====== RECORDS FOR THE TASK ======

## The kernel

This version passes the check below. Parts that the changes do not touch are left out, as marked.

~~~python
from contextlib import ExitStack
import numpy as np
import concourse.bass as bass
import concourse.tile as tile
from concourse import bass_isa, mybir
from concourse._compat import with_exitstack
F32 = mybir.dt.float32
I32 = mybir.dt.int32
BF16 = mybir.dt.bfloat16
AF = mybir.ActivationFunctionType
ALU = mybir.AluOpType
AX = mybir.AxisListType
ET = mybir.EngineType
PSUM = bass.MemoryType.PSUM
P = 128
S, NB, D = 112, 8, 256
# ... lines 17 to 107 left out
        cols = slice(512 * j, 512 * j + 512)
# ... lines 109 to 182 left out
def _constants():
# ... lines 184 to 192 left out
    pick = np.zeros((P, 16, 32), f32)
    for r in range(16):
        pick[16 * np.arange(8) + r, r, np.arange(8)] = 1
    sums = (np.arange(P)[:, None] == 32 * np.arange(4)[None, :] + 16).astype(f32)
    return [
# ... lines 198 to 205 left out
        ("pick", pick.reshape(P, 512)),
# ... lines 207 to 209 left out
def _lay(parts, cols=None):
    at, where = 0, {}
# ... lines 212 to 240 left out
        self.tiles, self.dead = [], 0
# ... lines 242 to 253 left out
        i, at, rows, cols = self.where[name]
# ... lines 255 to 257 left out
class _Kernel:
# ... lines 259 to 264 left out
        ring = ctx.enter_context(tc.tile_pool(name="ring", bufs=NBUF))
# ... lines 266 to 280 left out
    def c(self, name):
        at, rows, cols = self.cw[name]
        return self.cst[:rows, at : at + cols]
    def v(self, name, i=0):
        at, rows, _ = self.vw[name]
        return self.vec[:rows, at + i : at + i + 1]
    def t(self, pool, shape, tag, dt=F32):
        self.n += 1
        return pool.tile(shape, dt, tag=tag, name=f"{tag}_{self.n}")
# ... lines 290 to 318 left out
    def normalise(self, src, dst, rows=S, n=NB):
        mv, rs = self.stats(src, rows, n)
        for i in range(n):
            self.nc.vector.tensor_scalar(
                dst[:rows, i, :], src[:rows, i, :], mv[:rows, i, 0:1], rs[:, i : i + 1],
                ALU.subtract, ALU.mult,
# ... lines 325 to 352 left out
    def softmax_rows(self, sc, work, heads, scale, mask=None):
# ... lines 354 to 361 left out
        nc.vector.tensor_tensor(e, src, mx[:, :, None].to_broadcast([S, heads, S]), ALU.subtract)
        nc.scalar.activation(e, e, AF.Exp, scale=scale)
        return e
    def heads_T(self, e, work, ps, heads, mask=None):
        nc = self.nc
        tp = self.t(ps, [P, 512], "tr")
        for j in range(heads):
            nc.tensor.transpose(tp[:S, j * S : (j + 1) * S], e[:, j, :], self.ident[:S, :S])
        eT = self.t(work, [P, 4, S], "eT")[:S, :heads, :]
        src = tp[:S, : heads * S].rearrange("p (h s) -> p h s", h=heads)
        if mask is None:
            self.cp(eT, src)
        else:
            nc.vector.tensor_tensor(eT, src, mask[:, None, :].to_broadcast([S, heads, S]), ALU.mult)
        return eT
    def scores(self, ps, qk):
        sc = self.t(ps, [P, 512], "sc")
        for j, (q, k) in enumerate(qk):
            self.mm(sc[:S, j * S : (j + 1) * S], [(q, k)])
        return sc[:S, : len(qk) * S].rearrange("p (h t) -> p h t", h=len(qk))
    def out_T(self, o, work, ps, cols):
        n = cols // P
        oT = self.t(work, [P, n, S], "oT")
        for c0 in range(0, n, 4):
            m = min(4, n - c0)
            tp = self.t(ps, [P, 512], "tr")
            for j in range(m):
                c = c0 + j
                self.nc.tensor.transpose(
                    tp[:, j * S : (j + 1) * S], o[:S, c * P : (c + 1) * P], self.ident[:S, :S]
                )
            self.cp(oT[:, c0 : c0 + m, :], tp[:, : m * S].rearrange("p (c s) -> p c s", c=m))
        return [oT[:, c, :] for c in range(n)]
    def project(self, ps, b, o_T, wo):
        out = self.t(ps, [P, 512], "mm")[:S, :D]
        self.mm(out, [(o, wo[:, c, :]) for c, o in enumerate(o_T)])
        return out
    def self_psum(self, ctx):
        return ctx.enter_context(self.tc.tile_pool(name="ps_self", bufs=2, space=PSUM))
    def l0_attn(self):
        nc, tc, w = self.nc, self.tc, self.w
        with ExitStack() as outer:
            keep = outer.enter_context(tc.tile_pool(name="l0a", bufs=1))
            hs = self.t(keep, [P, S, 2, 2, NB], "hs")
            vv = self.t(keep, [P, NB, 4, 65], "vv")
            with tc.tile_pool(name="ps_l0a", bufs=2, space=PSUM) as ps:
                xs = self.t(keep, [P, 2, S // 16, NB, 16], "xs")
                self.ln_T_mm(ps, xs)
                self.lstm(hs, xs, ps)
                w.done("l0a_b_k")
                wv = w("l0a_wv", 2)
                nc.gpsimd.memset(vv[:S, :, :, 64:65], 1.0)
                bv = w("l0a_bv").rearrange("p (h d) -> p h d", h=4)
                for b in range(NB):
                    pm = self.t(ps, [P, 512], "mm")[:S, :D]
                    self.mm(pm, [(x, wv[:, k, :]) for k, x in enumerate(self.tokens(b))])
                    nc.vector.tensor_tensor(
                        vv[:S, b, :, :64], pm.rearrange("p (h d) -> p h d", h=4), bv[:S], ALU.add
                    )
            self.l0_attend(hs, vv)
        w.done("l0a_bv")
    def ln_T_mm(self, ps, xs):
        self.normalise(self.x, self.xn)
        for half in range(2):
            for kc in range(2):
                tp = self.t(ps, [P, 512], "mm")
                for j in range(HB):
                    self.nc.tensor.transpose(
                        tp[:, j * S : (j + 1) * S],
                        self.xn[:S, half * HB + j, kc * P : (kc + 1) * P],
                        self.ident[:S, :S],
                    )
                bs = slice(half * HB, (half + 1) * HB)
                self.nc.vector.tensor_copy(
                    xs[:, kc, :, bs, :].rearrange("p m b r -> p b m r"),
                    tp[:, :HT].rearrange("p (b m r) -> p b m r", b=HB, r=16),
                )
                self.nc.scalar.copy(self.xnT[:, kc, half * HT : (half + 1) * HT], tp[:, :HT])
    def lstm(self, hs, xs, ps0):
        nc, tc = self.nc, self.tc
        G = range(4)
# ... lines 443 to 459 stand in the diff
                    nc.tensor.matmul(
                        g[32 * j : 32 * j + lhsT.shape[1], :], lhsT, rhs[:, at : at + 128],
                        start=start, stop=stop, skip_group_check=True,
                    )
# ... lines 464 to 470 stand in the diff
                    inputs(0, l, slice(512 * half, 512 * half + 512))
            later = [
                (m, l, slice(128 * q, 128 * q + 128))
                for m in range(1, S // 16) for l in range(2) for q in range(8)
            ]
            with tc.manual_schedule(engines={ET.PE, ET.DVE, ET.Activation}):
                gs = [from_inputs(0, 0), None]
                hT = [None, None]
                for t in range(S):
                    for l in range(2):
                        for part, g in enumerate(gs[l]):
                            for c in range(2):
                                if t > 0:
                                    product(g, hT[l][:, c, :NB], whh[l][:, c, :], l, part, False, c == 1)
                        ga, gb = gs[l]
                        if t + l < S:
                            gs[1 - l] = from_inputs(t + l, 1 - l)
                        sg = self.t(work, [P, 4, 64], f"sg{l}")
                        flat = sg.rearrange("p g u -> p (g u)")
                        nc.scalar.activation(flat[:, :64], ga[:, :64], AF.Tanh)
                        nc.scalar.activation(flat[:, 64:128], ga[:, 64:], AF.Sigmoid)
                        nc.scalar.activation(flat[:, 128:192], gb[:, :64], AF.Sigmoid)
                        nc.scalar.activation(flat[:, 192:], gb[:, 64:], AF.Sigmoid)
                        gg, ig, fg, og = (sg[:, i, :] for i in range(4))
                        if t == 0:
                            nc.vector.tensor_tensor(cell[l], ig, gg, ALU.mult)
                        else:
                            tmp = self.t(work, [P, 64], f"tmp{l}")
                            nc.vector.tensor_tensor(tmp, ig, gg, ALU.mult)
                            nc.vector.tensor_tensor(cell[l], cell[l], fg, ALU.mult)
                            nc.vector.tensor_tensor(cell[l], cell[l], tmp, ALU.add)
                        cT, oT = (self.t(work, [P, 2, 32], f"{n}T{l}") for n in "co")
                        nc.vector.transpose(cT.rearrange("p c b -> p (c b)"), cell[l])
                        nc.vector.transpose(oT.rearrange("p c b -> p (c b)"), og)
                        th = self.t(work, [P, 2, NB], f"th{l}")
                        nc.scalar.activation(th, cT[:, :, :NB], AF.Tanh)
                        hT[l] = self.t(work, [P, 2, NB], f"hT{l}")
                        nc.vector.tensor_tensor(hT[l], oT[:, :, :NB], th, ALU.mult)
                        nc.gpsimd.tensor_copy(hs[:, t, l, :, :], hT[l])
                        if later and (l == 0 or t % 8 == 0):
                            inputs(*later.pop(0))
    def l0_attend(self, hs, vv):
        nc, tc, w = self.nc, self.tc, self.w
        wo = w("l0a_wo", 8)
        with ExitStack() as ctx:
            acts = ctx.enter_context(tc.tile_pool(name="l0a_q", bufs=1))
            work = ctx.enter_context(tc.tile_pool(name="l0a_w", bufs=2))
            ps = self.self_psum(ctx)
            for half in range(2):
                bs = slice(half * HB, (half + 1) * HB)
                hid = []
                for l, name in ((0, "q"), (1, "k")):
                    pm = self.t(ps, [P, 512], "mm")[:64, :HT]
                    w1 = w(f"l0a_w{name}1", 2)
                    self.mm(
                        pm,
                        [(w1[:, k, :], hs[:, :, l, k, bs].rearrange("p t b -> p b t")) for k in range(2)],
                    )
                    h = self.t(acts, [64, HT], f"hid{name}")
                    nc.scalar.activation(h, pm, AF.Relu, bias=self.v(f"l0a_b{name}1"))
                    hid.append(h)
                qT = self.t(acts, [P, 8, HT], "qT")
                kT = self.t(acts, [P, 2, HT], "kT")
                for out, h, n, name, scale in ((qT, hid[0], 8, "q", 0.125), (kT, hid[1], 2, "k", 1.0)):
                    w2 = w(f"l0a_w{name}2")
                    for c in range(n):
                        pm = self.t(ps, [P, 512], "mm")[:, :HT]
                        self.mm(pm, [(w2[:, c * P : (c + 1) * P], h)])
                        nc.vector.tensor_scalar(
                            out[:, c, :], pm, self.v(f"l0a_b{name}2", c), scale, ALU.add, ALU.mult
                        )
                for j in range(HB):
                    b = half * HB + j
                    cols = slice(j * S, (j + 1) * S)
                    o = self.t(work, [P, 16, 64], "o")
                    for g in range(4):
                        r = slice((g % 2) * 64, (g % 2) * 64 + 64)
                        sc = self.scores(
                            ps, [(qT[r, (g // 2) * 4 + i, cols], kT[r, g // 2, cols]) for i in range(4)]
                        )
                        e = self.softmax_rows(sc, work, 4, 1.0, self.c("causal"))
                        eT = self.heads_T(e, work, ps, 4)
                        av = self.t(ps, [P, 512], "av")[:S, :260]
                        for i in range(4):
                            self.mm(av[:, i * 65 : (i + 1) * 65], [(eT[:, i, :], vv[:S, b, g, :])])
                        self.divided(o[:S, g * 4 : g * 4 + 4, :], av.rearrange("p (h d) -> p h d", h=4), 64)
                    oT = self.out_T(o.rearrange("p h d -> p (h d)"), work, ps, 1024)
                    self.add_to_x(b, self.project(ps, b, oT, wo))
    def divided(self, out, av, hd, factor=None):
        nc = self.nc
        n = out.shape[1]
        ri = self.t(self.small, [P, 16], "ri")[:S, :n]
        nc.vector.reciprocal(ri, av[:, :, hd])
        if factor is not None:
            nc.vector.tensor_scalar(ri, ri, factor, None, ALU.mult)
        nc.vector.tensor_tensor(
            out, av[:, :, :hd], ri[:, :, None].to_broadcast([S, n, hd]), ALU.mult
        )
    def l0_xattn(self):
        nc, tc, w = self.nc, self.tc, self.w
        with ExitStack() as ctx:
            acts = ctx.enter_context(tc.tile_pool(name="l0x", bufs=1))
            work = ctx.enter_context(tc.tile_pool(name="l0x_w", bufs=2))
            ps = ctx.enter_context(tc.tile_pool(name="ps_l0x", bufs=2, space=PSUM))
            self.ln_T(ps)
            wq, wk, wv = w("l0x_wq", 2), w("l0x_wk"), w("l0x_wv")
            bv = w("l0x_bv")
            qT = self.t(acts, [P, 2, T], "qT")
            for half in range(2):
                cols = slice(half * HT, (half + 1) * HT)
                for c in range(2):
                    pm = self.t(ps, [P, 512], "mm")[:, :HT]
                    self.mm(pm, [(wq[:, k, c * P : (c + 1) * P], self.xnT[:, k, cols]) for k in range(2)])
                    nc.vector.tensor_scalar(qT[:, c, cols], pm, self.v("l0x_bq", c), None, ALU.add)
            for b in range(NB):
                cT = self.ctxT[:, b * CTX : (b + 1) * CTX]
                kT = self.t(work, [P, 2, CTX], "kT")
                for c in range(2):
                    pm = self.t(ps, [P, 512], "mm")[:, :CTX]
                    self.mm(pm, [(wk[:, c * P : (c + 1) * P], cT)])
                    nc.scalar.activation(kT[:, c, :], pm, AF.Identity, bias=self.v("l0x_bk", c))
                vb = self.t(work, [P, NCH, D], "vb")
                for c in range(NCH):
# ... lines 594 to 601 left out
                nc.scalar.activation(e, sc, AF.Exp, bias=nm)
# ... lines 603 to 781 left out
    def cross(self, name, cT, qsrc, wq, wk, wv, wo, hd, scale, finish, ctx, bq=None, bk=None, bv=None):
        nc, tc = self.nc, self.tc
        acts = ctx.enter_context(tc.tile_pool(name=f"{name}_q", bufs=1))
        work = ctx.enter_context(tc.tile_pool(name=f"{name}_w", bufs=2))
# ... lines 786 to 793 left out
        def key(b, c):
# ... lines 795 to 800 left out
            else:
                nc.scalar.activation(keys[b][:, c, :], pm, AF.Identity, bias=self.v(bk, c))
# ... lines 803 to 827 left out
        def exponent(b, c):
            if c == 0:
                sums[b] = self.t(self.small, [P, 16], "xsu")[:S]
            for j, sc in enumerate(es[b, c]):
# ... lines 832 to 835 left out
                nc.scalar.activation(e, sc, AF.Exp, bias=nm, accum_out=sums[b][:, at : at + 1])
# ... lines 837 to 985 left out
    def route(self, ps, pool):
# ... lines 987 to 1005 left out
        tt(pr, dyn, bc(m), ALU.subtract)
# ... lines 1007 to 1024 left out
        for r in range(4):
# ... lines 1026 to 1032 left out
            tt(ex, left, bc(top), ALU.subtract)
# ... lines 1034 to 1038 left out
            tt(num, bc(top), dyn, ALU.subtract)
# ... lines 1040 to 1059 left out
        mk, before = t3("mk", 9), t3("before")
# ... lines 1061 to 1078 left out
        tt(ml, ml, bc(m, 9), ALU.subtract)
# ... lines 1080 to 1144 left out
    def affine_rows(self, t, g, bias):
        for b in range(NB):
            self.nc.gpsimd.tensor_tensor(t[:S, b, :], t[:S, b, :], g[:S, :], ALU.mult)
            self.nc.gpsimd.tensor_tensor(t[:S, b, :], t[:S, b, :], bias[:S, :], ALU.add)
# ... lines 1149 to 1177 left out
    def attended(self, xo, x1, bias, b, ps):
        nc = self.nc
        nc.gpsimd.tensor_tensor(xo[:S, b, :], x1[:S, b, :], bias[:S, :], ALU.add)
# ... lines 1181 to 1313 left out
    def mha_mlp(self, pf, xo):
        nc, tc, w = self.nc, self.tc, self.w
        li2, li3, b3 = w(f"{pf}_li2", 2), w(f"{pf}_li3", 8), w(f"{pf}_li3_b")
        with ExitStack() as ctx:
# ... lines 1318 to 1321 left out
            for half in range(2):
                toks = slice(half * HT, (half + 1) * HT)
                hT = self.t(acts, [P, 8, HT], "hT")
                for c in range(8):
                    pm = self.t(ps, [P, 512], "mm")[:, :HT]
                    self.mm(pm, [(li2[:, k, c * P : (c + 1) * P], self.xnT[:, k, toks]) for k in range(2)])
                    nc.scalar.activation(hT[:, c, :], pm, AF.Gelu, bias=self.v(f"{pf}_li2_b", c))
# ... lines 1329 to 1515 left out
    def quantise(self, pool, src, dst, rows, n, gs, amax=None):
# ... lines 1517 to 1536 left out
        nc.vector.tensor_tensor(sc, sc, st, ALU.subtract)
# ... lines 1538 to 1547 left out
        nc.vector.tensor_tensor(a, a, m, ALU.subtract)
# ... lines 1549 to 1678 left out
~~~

======

- EXERCISE DETAILS
Write out each line above that contains the word "cell".

- ANSWER TO THIS PROBLEM
                            nc.vector.tensor_tensor(cell[l], ig, gg, ALU.mult)
                            nc.vector.tensor_tensor(cell[l], cell[l], fg, ALU.mult)
                            nc.vector.tensor_tensor(cell[l], cell[l], tmp, ALU.add)
                        nc.vector.transpose(cT.rearrange("p c b -> p (c b)"), cell[l])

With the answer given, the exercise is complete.